Tuesday, March 06, 2012

What Everybody Knows

Everybody knows that the dice are loaded
Everybody rolls with their fingers crossed
Everybody knows that the war is over
Everybody knows the good guys lost
Everybody knows the fight was fixed
The poor stay poor, the rich get rich
Thats how it goes
Everybody knows (Leonard Cohen)

Just because everybody knows something does not mean it is not interesting. The first paragraph in a paper can usefully be a collection of such interesting commonplaces and it is precisely their commonplace nature that, perhaps, leads us to devalue them in our writing. You don't have be a Zen monk, however, to know the importance of precision in ordinary things. The exercise I want to talk about this morning is intended to develop this precision, this ability to articulate the commonplace. Remember that "articulate", really just means to join together.

The instructions for this exercise are simple: Write a sentence that everyone knows is true. But what does it really mean to "write a sentence"? And are there not way too many things to choose from (doesn't everybody know quite a lot)? Well, begin with the topic of a paper you're working on or, at least, some corner of your field that currently interests you. Now, what does everybody know about your subject, specialist and non-specialist alike? Remember that it has to be something that you—an expert on the subject—also believe. You're not writing down what everybody thinks. You're writing down what they know.

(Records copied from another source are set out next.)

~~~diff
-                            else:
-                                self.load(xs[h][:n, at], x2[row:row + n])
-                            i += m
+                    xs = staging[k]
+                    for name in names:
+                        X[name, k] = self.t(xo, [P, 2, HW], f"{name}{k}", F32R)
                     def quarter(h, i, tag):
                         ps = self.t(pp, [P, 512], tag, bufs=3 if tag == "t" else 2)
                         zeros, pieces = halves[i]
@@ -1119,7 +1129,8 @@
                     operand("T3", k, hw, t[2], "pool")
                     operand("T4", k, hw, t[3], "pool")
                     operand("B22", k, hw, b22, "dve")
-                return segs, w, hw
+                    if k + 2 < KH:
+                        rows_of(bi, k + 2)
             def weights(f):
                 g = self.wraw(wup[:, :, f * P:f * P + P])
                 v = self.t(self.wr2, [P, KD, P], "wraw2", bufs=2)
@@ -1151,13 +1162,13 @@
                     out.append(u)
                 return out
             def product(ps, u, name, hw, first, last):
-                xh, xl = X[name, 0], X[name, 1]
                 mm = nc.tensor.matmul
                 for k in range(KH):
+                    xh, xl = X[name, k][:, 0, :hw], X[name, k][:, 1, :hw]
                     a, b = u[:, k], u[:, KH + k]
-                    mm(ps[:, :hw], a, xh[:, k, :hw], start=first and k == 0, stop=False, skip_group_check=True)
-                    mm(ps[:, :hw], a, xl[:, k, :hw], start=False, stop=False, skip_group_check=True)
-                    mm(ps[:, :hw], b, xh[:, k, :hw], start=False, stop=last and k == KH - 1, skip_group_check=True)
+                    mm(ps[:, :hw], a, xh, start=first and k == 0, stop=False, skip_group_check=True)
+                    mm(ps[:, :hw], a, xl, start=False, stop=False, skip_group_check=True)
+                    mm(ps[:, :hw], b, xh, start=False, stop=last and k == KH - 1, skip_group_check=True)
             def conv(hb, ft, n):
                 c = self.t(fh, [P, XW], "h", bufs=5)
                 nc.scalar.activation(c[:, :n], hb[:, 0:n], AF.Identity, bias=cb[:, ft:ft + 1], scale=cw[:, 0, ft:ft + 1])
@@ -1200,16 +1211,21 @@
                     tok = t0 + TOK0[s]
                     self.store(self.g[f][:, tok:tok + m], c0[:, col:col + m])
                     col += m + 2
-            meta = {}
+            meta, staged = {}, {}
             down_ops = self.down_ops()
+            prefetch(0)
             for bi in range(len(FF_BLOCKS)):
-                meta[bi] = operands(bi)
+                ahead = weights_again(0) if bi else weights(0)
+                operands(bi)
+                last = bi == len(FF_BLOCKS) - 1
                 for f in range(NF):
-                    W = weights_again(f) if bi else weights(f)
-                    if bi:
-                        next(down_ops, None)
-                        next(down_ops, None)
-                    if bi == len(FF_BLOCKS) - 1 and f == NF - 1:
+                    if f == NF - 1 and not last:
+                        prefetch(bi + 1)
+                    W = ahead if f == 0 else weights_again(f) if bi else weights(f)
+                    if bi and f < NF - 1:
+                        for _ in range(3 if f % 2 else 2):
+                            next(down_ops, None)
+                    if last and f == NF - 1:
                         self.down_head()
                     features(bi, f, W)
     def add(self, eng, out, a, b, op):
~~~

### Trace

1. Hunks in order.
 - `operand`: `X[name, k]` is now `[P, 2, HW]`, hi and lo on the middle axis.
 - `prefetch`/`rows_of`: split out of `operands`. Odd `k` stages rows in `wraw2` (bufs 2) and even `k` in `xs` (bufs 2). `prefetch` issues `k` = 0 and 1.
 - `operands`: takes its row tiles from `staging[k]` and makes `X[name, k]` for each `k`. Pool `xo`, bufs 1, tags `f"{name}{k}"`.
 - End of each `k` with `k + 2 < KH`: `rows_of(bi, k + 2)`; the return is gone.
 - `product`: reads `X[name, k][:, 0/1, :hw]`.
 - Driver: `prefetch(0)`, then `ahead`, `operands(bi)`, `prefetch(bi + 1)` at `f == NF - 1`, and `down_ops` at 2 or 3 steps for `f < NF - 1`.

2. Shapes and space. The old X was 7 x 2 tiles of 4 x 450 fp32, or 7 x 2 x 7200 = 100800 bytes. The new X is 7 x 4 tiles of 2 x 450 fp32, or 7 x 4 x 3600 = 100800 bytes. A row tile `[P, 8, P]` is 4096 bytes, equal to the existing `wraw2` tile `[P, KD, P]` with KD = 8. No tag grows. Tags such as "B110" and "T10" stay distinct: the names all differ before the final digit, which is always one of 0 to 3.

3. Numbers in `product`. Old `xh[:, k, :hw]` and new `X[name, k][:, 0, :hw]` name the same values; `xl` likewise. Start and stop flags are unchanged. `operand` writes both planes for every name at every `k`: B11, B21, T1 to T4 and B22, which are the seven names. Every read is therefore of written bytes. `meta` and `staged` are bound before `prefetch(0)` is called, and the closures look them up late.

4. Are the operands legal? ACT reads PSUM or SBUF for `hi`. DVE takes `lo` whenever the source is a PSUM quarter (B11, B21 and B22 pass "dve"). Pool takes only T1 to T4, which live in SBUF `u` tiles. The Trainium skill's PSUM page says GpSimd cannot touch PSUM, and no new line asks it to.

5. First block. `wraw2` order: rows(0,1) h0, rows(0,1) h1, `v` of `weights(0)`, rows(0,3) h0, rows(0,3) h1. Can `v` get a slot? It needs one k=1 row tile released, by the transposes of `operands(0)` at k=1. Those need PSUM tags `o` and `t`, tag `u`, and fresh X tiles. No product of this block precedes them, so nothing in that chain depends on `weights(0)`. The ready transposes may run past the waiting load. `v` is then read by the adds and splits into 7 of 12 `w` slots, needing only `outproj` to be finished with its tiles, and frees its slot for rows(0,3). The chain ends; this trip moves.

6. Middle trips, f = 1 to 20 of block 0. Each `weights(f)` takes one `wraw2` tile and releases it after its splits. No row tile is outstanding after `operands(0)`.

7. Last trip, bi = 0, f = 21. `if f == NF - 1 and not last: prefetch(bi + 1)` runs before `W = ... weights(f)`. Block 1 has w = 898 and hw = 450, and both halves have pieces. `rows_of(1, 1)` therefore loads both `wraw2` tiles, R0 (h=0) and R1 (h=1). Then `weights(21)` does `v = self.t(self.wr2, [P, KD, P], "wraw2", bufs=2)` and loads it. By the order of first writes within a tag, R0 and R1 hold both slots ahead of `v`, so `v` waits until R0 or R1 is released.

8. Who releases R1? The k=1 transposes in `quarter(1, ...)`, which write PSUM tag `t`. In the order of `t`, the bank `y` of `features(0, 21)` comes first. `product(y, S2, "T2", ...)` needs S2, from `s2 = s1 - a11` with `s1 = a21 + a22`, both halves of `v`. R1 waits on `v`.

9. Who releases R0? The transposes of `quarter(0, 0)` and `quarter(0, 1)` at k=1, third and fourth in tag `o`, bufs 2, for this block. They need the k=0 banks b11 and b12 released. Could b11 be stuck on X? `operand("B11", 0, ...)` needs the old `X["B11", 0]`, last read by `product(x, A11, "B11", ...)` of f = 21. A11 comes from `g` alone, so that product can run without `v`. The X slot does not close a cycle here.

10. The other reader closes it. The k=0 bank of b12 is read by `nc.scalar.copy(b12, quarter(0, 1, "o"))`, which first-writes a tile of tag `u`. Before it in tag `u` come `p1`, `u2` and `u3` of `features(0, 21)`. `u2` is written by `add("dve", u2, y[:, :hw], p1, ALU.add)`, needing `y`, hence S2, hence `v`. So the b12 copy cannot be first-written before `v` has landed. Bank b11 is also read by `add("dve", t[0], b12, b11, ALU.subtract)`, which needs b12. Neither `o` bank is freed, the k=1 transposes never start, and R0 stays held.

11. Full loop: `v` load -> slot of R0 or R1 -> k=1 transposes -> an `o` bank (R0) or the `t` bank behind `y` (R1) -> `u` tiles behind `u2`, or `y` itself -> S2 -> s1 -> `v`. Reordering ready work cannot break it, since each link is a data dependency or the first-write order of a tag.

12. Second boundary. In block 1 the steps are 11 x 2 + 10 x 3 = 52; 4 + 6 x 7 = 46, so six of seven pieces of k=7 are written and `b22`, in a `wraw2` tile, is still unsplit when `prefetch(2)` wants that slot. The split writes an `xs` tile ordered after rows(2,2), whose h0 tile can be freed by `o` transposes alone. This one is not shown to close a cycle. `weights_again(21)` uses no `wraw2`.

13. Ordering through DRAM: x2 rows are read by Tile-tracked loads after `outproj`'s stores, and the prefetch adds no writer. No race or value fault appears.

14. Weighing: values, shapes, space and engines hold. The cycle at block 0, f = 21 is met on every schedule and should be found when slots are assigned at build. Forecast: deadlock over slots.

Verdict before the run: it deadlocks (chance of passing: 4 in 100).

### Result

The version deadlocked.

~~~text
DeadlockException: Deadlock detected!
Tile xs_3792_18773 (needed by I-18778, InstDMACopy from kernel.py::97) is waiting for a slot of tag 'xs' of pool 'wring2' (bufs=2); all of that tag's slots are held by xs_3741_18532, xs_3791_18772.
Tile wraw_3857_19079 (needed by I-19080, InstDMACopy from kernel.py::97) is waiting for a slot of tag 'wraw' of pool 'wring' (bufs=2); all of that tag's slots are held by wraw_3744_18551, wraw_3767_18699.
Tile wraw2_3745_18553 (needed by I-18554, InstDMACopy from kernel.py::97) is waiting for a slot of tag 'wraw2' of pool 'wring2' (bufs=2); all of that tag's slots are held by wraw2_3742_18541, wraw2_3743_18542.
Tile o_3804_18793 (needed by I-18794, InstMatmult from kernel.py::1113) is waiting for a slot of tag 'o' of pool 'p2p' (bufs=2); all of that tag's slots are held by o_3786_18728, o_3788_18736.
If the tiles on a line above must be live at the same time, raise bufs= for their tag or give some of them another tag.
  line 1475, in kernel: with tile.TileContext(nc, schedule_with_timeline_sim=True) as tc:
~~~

Since you're writing down an item of knowledge it will not do to simply jot down keywords. You'll need to assert something, i.e., you'll need to write a sentence. Let sentences come into your head and then write them down. Let them be very simple sentences. Spend about four minutes writing down a whole list of sentences, then pick one of them to rewrite.

This rewriting is important. Put the sentence at the top of a blank page. Now, write the sentence again exactly as you wrote it the first time. Is there anything in the way it is written that feels "wrong" or imprecise? Don't fix it by editing; instead, start a new line and write the sentence again. If you can write it less wrongly that's great, but if you can't think of a way of doing it differently just do it again and notice what happens when you get to the part that didn't seem to work. Keep doing it for four minutes. Then take a break. You can then do it again, do exercise number 2 (which I'll explain tomorrow), or move on to other things. You can also decide to spend 15 minutes elaborating the sentence in a paragraph.

Remember not to strain at this. Pick a claim that you (and everybody else) knows very well and use words that you know the full meaning of. You are training your sense of the sentence, your sensitivity for meaning, the ordinary motion of your prose.